The enzyme is only active as a homodimer, as each one corresponds to half of the eukaryotic two-lobe enzyme. The two parts each contribute one catalytic aspartyl residue.[1]
Retroviral aspartyl protease is synthesised as part of the pol polyprotein that contains an aspartyl protease, a reverse transcriptase, RNase H and integrase. pol polyprotein undergoes specific enzymatic cleavage to yield the mature proteins.
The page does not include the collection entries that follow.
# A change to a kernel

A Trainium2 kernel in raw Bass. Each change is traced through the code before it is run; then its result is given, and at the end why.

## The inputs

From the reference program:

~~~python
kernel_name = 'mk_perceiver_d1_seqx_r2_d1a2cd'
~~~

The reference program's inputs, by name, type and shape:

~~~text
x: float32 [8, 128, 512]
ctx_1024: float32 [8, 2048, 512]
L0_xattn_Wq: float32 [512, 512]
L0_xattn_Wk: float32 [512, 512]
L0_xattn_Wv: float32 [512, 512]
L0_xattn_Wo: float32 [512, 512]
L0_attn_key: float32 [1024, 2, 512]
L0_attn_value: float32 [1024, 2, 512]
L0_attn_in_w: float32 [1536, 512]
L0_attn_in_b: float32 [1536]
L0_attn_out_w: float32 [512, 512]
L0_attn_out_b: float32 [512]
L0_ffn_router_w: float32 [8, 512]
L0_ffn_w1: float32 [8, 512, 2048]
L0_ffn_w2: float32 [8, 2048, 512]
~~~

Not all retroviral aspartyl proteases generated from pol are retropepsins in the strict sense. Spumapepsin from foamy virus is divergent enough to get its own family, MEROPS A9. Many other examples are found in clan AA.
^Pettit SC, Everitt LE, Choudhury S, Dunn BM, Kaplan AH (August 2004). "Initial cleavage of the human immunodeficiency virus type 1 GagPol precursor by its activated protease occurs by an intramolecular mechanism". Journal of Virology. 78 (16): 8477–85. doi:10.1128/JVI.78.16.8477-8485.2004. PMC479095. PMID 15280456.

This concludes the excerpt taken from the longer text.